Chapter 9 – Weight Management
Chapter 9 Summary
The escalating epidemic of obesity results in thousands of preventable deaths each year. Many factors, including genetics, influence body weight, but excess energy intake and physical inactivity are the leading causes of overweight and obesity. Both underweight and overweight increase the risk of incurring various illnesses as well as various social and psychological stigmas.
A Closer Look at Obesity
The WHO considers obesity an epidemic with many contributing factors: genetics, large portion sizes, availability of energy-dense foods, sedentary lifestyles, and a built environment that fails to facilitate fitness.
Problems Associated with Weight
Underweight renders a person more vulnerable to physical stressors. Overweight increases risks of hypertension, heart disease and diabetes in those who are genetically predisposed, and has also been associated with gallbladder disease and breast cancer.

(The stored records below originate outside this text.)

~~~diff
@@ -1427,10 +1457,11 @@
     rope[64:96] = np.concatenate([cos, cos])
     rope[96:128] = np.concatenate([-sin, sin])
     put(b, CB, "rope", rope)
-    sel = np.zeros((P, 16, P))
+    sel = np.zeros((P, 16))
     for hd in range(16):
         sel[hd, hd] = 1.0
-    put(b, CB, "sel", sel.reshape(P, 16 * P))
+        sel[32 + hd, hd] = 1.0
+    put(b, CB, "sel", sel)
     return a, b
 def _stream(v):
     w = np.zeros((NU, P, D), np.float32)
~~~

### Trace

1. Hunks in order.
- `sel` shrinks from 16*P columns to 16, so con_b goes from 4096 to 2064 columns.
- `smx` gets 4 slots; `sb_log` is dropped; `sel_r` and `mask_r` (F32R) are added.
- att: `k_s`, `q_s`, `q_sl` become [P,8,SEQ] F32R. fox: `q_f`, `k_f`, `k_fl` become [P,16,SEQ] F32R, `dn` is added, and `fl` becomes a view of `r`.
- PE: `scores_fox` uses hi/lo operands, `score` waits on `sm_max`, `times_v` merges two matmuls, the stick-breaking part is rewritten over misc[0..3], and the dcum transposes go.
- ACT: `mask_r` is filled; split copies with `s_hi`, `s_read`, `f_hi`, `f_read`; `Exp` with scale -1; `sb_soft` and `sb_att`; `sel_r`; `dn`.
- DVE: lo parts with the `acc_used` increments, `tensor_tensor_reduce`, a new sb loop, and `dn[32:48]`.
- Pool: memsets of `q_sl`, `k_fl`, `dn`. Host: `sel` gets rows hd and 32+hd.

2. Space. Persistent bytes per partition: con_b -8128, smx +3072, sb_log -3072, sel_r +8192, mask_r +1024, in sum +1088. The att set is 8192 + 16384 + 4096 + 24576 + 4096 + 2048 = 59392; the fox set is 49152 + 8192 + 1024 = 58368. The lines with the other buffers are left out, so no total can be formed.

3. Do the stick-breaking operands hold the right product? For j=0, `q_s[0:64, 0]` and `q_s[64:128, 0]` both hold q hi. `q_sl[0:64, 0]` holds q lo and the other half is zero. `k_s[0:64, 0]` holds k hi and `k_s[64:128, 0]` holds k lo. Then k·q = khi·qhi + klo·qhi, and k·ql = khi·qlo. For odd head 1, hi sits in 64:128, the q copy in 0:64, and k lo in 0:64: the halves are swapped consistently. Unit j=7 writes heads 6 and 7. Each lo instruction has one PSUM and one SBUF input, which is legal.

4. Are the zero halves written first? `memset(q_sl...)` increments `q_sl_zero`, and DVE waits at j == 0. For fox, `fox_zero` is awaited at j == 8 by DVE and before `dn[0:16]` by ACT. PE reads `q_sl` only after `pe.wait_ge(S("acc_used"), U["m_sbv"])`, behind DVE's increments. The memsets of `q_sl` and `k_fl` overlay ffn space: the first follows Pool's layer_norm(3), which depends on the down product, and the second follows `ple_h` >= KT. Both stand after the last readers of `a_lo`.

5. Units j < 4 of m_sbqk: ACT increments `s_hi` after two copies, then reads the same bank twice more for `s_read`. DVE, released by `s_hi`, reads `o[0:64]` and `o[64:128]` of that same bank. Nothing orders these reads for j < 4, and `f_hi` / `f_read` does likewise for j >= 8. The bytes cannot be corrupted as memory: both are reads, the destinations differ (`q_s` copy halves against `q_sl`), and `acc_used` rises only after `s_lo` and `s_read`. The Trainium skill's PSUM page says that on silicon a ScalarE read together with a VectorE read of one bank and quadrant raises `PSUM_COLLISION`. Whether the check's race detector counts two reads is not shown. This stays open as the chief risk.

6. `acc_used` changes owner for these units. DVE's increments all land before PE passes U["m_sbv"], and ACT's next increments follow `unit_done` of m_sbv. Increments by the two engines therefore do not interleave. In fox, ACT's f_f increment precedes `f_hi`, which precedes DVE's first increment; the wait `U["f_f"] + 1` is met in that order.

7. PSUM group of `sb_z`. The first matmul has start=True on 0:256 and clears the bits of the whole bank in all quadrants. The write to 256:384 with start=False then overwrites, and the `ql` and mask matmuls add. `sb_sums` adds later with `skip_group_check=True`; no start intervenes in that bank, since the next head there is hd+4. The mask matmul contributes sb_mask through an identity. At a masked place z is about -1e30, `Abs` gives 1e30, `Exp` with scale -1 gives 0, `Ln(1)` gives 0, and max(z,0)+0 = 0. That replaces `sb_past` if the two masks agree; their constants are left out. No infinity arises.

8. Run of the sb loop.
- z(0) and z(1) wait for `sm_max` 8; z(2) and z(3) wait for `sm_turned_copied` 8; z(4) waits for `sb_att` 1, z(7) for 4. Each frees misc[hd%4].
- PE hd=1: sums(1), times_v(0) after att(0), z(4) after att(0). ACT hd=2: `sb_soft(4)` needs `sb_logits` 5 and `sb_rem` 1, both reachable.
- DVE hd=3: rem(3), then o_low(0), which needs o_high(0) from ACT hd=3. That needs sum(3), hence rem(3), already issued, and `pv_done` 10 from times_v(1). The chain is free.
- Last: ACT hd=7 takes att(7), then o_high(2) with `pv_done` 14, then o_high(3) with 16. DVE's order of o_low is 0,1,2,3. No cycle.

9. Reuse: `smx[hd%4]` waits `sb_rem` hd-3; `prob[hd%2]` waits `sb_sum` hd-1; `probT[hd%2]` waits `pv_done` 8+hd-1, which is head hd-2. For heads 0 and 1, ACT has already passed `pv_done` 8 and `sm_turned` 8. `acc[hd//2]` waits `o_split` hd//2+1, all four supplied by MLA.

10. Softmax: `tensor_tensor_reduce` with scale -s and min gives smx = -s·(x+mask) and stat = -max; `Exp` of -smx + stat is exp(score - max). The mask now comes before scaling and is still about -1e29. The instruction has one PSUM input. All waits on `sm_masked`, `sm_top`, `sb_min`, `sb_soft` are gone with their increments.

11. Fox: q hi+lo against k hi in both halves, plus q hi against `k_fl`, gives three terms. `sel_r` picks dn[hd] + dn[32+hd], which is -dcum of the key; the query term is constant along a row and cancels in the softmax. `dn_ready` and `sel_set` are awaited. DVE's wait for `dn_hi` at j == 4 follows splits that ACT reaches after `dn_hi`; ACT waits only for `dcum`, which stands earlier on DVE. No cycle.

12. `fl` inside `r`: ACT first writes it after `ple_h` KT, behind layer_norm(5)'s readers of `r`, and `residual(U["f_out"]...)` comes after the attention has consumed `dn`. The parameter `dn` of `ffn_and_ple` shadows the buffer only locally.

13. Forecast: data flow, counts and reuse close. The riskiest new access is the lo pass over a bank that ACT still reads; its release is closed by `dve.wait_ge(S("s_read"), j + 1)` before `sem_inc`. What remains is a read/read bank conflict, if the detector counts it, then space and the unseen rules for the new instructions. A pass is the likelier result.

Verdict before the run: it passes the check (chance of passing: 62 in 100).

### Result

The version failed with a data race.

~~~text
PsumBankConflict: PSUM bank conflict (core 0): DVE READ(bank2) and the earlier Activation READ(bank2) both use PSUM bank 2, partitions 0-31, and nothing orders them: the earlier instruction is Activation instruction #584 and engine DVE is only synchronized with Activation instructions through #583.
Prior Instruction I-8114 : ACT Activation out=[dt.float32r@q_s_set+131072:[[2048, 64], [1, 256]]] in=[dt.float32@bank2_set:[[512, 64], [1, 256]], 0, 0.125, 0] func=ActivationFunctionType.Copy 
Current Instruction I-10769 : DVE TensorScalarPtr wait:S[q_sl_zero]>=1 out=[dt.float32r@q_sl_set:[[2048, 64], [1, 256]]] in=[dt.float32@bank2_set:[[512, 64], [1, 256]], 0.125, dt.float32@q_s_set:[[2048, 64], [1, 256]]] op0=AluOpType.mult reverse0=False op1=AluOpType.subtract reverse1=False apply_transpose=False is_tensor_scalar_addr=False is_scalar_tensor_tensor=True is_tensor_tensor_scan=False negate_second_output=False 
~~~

What Is a Healthful Weight?
To determine health risks associated with overweight and obesity, health professionals use three factors: body mass index, waist circumference and current health status. The latter may include heart disease, type 2 diabetes, high blood cholesterol, high blood pressure, cigarette smoking, osteoarthritis, gallstones, or sleep apnea. An initial goal for treatment of overweight and obese people with risk factors is to reduce body weight by about 10% at a rate of about 1 to 2 pounds per week. An overweight person who wants to lose weight needs to understand the concept of total energy needs as well as successful weight-loss strategies.
Energy Balance
Unhealthy weight results from an unbalanced energy budget (food energy in vs. energy expended on basal metabolism and activity). While the majority of energy used by the body fuels basal metabolism—accounting for 60%—the person’s physical activity level is important as well, and can help determine whether that person will have a healthy or unhealthy weight.
Causes of Obesity
In general, two schools of thought address the problem of obesity’s causes. One attributes it to inside-the-body causes (genetics, set-point theory, fat-cell theory); the other, to environmental factors (external cue theory). Eating behavior may be a response not only to hunger or appetite but also to complex human sensations such as yearning, craving, or compulsion. No doubt, the causes of obesity are complex and many causes may contribute to the problem in a single person. Given this complexity, it is obvious that there is no panacea for successful weight maintenance. The top priority should be prevention, but where prevention has failed, the treatment of obesity must involve a three-pronged approach, including adopting healthful eating habits, moderate levels of exercise, and behavior change.
Weight Gain and Loss
Weight change may be related to any of the body’s components, including fat and lean tissues, water and bone minerals. Excess energy is stored within the body as limited quantities of glycogen and virtually unlimited quantities of fat. During a fast, glycogen is soon exhausted, and then the body metabolizes fat plus muscle tissue, because the nervous system cannot use fat for fuel. If the fast continues, the body adapts by manufacturing ketone bodies, which the brain can use when glucose is unavailable.
Successful Weight-Loss Strategies
The problem with going on a rigid diet with a goal of, say, a 15-pound weight loss in 3 weeks is that it’s a quick fix—the dieter attempts to gain a temporary solution to what is typically a chronic problem. People are attracted to fad diets because of the dramatic weight loss that occurs within the first few days. Such people would be disillusioned if they realized that the major part of this weight loss is a loss of body protein, along with quantities of water and important minerals. A more healthful alternative is to develop habits gradually that you can live with permanently and that will help you shed pounds and keep them off over the long run. Instead of measuring your success by the needle on the scale, gauge your progress by the strides you make in adopting good eating and exercise habits as well as healthful attitudes about yourself and your body. Criteria for success are permanent changes in eating and exercise habits and maintenance of the goal weight over time.
Medications to assist obese persons with weight loss include, among others, Meridia, an appetite-suppressing drug, and Xenical, which reduces the body’s absorption of fat. Treatment of severe obesity includes medically supervised, very-low-calorie diets providing fewer than 800 calories or surgery on the stomach to reduce its volume.
Weight Gain Strategies
Healthful weight gain consist of building up muscle mass through weight training and increased calorie intake.
The Eating Disorders
The term eating disorder involves a wide spectrum of conditions, including anorexia nervosa, bulimia nervosa, and binge-eating disorder. Although the various conditions differ in their origin and consequences, they appear to have similarities among them—all of the conditions exhibit an excessive preoccupation with body weight, a fear of body fatness, and a distorted body image. Some researchers suspect that a complex interplay among environmental, social, and perhaps genetic factors triggers the development of eating disorders, mostly in women.